A drawing from August 11, 2011 finds me at a table, at night. Instead of picturing myself at the table where I did the drawing, I have placed myself where I live much of my life, in front of  my computer, at another table. The table is the one I am writing this blog post on now, a small Parsons-style table my sister Naomi bought for herself to use to write sitting at the same spot: for many years it had a small but treasured view of the Provincetown bay, but over the years two trees have come to block that view…I used to wonder what I could pour onto the roots of the first tree in order to stunt its growth or even kill it, by the time the second one was planted smack in front of the window, the view was mostly gone. She loved that view but she would still love looking out at the sky through the leaves. She always loved the way one could see Norman Mailer sitting in his little study in both his houses here, looking out at the bay, and liked to think of herself in a company of people who have been writers in this place. We shared that love of tradition and of belonging to a place, an American place we felt that through time we could claim to belong to, I think because we also shared the trauma of displacement, one we had not experienced ourselves, but that marked our lives, that of our parents’ forced displacement from Europe.

The drawing was done at another table, a jeweler’s worktable that has been in my family for about 70 years. It was my father Ilya Schor’s worktable in New York, I think perhaps as far back as the 1940s, certainly as far back as 1955. When my mother bought this house, she commissioned a young artist to build a worktable identical to it. The new table stayed in New York, and she brought the old one up here to Provincetown where she worked several months a year for the next 35 years. She always cleared and cleaned the table before her return to New York, covering it with a layer of the New York Times.

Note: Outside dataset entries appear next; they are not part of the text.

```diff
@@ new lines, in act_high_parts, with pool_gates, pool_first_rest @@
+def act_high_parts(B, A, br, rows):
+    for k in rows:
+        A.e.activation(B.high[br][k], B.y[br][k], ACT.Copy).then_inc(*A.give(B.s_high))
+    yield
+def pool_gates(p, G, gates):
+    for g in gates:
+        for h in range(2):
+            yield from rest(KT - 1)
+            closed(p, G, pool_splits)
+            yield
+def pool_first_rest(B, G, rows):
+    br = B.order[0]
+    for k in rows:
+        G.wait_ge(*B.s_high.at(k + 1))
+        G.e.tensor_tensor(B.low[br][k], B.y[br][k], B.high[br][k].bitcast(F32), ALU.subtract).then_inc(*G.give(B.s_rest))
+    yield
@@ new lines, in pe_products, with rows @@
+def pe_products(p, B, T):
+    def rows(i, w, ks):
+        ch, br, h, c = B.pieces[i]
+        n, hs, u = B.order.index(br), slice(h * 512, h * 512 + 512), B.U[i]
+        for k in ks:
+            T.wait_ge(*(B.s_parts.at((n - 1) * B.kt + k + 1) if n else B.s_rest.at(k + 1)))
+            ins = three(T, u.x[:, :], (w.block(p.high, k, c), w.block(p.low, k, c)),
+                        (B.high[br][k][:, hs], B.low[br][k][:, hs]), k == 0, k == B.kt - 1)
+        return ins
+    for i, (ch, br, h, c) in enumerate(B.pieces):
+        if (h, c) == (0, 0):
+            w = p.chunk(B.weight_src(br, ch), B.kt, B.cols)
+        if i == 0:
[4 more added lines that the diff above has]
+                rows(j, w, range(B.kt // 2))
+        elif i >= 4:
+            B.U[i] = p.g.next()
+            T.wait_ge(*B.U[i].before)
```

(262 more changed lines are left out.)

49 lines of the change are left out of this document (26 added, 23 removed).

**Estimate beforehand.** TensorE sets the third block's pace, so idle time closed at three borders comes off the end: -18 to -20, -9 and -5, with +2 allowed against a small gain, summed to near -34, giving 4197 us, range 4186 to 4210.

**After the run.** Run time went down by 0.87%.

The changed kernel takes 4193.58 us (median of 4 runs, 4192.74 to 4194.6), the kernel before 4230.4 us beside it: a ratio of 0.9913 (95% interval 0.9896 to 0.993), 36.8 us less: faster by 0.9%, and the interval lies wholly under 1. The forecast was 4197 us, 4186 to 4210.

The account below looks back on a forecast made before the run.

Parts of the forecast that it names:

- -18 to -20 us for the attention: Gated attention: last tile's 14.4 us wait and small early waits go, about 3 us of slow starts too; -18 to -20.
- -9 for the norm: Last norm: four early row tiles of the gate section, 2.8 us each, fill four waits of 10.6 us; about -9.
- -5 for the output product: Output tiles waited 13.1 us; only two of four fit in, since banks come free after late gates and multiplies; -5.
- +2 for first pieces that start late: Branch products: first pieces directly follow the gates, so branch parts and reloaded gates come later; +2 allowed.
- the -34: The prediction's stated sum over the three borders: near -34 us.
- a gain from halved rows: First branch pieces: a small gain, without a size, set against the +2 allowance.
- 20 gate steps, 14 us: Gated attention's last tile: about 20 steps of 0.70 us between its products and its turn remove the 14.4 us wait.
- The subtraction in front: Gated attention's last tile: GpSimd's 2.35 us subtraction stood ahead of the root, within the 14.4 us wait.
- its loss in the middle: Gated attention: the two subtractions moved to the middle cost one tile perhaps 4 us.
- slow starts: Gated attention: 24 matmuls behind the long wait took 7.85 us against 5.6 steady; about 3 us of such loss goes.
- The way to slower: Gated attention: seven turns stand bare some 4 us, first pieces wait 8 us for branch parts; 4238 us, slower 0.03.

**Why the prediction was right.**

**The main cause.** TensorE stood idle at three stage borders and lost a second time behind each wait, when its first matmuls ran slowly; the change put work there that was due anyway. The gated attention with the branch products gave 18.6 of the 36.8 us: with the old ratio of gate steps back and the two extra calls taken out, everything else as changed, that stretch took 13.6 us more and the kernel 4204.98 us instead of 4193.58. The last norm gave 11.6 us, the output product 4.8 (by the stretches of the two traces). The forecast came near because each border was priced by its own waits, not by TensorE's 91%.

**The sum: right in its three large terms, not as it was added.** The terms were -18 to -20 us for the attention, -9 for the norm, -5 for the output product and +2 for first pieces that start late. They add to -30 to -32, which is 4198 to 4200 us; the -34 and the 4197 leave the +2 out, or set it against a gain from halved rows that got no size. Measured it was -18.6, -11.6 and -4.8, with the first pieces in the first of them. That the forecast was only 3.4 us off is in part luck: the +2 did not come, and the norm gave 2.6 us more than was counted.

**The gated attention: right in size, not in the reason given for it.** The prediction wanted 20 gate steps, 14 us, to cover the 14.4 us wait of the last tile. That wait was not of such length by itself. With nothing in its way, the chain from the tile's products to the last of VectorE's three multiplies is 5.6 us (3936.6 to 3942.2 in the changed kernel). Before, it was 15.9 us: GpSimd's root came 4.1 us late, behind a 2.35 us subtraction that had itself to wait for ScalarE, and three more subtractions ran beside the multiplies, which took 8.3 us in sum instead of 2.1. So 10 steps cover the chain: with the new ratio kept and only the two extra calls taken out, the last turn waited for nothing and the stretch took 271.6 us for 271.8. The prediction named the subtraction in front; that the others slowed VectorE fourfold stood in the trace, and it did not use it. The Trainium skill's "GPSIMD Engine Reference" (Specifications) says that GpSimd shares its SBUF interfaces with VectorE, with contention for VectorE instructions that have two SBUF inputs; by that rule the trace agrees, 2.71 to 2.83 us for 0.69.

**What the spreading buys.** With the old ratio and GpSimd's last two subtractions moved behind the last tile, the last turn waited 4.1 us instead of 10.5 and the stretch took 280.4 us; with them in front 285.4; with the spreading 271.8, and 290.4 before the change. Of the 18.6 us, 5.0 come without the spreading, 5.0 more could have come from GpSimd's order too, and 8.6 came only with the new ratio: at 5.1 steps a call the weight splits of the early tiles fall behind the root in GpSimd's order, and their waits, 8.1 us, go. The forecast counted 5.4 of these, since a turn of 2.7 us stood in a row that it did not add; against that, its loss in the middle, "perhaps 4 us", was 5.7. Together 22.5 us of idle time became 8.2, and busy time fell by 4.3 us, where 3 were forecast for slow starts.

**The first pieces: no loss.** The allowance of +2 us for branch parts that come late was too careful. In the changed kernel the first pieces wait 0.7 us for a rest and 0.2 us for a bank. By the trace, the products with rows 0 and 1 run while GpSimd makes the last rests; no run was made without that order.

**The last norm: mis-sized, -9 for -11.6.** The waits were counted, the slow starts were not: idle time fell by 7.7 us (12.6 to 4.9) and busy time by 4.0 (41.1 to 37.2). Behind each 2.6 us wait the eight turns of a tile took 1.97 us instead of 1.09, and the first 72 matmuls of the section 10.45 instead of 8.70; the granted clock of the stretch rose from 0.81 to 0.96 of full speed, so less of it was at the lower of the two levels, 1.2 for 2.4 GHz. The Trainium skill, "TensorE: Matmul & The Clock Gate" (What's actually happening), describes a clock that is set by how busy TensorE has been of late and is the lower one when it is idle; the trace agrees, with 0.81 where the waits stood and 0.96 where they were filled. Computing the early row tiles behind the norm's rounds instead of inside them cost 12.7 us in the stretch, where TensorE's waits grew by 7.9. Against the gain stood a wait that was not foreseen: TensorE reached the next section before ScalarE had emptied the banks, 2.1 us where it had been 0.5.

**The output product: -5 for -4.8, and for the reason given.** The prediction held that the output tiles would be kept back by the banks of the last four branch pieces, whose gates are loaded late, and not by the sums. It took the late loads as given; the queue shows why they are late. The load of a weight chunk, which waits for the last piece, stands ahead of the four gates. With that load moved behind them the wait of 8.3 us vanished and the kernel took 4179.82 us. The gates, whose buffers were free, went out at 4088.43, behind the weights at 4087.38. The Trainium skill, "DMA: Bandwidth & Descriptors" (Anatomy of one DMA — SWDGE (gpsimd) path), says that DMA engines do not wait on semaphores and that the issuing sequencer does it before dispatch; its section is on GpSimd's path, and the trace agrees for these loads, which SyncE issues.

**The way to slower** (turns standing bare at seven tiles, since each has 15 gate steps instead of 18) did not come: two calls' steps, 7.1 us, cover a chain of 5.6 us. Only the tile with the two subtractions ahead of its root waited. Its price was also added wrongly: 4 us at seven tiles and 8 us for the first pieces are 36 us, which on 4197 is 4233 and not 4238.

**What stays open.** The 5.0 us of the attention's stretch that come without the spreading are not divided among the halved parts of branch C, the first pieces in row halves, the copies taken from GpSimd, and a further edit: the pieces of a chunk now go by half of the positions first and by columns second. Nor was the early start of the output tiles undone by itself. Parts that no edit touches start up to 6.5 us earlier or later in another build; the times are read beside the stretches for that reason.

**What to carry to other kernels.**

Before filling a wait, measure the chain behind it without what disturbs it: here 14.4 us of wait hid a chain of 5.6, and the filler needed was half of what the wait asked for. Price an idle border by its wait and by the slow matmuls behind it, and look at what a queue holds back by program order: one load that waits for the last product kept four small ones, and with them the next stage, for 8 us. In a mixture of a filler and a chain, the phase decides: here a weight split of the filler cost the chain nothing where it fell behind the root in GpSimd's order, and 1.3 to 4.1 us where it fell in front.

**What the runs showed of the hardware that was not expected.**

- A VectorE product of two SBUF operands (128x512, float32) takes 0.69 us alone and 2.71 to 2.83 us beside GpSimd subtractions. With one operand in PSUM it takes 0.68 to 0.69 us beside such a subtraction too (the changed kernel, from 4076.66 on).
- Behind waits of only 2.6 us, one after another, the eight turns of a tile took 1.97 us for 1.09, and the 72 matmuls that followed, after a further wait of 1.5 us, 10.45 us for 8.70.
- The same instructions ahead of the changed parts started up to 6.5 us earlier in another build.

The first summer after she died I felt the table should not be left alone. I put a fresh layer of newspaper down, unpacked inks, gouaches, brushes, and sketchbook. Sitting at that worktable at night in a pool of light from an ancient fluorescent desk lamp, I worked my way back into life. The worktable was an engine of creativity, a hearth. I thought of it so much as sitting down to her table and continuing that only later did I remember that it was not just her desk, but also his, the one she had sat down to, to continue the work.

Resia Schor, working in Provincetown at age 91, 2002.

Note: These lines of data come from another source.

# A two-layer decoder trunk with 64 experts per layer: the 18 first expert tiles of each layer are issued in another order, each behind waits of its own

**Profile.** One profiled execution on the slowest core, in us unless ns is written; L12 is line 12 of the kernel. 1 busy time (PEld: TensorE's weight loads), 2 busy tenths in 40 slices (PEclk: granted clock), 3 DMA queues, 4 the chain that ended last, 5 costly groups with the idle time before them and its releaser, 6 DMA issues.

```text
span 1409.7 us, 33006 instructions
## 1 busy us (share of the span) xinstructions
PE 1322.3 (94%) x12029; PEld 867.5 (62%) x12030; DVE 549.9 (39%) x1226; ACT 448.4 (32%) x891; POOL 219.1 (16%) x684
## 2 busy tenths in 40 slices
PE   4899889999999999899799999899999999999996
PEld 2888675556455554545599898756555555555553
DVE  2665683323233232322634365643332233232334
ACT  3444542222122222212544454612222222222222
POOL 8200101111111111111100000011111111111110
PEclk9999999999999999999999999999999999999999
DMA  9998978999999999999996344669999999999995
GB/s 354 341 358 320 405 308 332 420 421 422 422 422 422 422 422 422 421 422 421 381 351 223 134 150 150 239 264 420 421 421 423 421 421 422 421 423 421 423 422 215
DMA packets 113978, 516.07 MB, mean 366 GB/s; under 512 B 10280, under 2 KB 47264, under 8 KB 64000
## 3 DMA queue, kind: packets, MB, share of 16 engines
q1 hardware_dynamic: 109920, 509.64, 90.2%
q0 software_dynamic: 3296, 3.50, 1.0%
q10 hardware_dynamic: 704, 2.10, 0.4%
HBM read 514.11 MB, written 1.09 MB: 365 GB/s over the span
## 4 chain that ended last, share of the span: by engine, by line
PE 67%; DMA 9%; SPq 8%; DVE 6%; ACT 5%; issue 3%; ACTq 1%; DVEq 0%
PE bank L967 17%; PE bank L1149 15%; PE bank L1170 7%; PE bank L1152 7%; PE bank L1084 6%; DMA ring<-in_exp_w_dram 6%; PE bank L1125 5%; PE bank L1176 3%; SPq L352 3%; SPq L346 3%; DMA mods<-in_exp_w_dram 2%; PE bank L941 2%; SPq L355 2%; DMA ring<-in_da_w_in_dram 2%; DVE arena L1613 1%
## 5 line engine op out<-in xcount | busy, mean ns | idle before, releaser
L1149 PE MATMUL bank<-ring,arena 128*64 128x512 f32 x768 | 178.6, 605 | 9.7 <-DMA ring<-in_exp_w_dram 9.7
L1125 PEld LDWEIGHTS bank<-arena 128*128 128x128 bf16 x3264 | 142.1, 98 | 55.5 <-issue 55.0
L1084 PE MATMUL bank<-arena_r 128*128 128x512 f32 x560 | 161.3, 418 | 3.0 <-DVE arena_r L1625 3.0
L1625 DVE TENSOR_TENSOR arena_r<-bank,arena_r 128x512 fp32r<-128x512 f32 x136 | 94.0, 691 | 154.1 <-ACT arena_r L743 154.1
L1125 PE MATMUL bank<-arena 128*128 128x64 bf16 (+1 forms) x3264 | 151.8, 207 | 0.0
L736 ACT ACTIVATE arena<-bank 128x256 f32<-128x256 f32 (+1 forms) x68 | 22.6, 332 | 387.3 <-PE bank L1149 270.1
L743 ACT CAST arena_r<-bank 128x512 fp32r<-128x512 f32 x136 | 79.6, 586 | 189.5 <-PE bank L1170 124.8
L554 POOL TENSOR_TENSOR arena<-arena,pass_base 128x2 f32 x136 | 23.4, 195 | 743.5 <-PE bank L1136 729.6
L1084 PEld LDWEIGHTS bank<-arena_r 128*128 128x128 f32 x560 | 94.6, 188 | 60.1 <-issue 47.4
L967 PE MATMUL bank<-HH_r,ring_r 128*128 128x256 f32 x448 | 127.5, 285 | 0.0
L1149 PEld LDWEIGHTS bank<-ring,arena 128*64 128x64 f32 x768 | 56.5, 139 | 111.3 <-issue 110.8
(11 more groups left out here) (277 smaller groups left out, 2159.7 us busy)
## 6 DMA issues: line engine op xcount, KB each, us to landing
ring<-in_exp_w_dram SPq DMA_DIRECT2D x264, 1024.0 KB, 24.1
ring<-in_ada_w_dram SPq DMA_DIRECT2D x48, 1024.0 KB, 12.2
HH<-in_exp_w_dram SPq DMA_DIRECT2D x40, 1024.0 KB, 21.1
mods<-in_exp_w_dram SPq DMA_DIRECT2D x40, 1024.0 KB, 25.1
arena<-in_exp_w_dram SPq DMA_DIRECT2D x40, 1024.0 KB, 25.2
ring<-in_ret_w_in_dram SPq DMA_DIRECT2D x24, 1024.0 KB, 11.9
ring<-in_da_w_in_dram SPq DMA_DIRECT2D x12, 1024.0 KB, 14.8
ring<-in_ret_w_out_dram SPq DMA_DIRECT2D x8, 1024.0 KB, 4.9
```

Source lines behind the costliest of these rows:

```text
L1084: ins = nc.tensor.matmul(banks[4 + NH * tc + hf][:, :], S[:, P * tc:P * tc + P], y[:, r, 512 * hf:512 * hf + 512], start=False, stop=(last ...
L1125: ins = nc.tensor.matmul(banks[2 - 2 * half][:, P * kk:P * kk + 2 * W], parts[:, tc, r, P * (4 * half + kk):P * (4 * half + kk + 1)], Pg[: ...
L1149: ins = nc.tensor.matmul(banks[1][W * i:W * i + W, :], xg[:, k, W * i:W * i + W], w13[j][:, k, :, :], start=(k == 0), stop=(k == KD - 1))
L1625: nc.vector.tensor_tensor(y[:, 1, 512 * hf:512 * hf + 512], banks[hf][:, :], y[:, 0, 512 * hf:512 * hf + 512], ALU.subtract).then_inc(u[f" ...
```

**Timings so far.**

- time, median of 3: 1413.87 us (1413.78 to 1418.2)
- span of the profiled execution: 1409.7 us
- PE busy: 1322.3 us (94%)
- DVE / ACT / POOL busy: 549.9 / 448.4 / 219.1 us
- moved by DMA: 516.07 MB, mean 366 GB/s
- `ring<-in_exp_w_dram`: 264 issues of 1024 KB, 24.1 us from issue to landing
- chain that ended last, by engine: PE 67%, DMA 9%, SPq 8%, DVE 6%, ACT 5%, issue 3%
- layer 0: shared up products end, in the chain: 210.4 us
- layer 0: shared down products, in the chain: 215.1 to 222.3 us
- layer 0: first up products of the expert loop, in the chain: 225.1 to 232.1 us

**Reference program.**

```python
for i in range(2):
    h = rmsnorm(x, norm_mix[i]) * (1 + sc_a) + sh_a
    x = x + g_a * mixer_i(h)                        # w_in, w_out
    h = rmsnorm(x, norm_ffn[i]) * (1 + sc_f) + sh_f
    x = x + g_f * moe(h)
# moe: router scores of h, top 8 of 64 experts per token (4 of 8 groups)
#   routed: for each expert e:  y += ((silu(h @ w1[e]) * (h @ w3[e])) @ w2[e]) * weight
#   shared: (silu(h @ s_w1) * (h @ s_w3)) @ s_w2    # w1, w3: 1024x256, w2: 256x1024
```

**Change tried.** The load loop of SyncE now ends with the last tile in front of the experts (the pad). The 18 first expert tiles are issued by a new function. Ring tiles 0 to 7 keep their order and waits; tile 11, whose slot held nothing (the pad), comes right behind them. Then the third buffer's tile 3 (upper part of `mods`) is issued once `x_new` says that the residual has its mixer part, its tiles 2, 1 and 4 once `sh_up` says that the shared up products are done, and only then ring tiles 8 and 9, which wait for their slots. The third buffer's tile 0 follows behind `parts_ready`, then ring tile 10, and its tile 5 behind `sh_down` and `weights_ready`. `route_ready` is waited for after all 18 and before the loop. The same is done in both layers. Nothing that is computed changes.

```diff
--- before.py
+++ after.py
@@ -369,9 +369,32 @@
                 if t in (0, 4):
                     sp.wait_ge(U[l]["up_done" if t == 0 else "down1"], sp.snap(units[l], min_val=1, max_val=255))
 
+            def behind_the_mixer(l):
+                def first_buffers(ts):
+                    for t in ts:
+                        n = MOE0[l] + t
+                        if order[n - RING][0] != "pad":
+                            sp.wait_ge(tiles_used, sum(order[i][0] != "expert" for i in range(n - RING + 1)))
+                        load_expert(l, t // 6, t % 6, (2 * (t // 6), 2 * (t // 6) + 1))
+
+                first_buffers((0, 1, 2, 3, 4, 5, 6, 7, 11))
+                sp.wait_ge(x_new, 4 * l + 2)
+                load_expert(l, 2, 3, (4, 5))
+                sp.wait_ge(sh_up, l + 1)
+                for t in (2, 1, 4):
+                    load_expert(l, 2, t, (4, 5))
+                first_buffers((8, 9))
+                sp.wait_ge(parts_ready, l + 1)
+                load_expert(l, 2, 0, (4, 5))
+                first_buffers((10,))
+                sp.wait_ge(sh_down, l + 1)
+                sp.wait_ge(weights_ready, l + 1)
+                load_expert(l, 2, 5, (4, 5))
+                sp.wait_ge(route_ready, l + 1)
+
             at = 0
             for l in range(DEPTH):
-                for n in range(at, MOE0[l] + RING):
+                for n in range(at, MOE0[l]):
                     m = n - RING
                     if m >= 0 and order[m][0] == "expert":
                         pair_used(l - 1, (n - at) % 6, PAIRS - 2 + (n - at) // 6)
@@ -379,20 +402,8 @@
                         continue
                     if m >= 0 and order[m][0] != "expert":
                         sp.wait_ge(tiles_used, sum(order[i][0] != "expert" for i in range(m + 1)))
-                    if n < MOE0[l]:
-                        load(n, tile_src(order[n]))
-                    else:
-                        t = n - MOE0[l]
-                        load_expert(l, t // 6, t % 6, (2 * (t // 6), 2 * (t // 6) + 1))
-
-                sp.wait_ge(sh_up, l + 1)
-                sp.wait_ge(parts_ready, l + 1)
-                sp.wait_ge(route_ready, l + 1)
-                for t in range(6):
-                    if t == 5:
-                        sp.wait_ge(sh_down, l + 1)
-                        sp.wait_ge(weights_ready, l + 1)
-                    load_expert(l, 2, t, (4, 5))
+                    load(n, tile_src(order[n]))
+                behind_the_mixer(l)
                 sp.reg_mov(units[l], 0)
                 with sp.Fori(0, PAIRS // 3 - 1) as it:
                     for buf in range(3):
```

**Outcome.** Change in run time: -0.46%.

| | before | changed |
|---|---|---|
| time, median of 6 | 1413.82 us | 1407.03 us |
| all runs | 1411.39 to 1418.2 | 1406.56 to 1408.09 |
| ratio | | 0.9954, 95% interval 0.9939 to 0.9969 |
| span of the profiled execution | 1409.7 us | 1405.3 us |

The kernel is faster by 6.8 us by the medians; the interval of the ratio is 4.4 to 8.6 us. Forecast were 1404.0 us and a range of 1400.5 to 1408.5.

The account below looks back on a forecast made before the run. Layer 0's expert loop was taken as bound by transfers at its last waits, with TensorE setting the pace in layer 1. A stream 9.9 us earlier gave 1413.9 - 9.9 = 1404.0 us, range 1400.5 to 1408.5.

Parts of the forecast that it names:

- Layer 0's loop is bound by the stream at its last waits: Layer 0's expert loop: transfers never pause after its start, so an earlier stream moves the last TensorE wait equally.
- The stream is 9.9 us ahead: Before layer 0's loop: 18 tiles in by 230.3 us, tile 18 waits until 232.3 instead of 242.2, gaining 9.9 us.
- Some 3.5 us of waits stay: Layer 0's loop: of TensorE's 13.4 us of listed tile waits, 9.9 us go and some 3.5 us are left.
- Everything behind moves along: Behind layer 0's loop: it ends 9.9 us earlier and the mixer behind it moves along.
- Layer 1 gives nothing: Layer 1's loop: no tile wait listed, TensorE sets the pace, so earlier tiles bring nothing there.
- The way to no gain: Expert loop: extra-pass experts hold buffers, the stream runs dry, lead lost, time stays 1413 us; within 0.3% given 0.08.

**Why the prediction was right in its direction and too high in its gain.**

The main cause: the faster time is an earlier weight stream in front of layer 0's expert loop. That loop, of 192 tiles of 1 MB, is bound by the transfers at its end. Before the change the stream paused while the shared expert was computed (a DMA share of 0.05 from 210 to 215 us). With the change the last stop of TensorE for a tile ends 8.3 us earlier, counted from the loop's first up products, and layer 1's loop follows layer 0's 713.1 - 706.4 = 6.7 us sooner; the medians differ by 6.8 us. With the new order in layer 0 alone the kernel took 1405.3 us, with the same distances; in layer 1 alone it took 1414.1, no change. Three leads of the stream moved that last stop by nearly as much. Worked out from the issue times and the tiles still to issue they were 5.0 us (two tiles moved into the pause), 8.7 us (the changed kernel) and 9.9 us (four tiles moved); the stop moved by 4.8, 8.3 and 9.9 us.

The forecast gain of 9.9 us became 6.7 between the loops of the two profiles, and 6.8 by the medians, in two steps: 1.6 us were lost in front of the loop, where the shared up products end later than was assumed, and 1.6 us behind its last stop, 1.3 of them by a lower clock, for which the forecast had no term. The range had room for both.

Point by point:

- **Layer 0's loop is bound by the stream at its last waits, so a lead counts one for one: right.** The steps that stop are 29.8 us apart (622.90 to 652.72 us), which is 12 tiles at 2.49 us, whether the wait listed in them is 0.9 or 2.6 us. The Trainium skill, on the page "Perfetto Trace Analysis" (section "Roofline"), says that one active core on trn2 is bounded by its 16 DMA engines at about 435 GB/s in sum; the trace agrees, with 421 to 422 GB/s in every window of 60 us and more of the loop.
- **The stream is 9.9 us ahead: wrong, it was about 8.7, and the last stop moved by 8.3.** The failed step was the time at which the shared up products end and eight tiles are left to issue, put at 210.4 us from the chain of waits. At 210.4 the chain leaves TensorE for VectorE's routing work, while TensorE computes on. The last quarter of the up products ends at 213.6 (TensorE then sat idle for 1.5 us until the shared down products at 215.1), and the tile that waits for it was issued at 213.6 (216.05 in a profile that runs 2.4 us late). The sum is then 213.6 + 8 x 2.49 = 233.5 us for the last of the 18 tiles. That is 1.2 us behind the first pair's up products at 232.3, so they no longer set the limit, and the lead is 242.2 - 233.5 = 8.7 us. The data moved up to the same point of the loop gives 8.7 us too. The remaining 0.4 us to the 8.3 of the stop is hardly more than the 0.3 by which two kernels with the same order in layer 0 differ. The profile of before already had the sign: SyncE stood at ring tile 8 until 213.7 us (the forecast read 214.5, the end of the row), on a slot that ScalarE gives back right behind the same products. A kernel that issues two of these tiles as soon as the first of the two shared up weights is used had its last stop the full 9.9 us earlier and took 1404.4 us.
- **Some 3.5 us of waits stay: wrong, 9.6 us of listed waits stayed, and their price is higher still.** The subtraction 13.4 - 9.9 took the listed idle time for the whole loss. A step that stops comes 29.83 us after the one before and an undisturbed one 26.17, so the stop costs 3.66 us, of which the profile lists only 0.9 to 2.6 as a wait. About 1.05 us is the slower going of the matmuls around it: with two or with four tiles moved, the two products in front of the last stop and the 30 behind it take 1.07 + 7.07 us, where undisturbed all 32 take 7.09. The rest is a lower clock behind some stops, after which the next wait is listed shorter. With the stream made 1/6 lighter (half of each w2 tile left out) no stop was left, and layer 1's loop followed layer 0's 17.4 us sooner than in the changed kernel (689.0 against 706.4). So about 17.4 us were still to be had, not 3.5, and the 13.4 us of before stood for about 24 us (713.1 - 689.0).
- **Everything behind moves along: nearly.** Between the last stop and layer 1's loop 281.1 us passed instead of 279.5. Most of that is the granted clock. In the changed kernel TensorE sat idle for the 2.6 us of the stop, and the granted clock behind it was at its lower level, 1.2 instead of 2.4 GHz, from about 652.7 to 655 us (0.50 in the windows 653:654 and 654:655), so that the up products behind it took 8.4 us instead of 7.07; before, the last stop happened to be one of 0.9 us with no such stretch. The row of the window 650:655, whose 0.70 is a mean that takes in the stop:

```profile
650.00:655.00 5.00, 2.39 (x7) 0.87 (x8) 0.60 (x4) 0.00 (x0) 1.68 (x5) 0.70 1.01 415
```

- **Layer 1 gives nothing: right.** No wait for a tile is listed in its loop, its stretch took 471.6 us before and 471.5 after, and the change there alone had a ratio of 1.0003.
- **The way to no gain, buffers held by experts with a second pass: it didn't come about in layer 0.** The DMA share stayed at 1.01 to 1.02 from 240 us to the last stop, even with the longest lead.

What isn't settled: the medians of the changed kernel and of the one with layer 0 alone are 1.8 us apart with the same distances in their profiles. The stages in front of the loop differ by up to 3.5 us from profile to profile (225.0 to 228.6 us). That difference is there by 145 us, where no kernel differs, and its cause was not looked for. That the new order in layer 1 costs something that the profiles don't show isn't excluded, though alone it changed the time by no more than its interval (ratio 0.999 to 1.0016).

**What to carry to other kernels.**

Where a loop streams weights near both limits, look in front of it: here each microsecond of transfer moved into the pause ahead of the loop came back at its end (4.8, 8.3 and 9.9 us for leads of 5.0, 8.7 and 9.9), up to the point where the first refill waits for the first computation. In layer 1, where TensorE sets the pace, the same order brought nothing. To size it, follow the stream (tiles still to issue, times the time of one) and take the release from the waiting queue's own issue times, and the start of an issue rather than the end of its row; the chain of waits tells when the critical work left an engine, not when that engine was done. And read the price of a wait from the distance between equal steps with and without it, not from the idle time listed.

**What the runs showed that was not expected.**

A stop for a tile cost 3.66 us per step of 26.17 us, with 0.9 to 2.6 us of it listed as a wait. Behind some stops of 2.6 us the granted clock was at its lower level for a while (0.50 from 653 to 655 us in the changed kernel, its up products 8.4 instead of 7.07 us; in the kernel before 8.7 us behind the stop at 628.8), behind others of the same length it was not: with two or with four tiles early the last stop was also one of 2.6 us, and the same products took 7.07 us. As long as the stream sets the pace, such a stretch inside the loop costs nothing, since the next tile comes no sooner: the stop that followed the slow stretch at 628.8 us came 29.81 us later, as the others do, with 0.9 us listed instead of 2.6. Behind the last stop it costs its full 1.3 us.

Ilya, Resia, and Mira Schor’s worktable, August 11, 2013

I paint on another table where I have worked since before graduate school, next to windows with starched gauze white curtains. I would be happiest having ten such tables, I could use an infinite amount of tables, I am pea-green with envy at artists who have huge studios and giant tables (the kind you see in documentaries, where the artist’s assistant religiously brings out some work for the great man to work on) but this one, always more than half occupied with supplies, has been a place I can work.

Painting table, Provincetown, August 11, 2013

You cannot go home again, in some basic sense: today I walked past the house where I lived when my family was intact, the summers we first came to Provincetown when my father was still alive. Sometime in the 1980s I had the eerie experience of walking past the door and as a young girl came out I heard her mother call her, “Mira.” I had never met or heard of anyone with my name until Marilyn French wrote The Women’s Room, with a heroine of that name, now here was a child named perhaps for that heroine, coming out of the house I had spent perhaps the happiest times of my life. But long since the door, which opened directly to an staircase to the second floor apartment we rented, was boarded up and the entrance moved to the side. But I can sit at my father and mother’s worktable. Tables must be stable and this link to the past creates a kind of stability of tradition and time.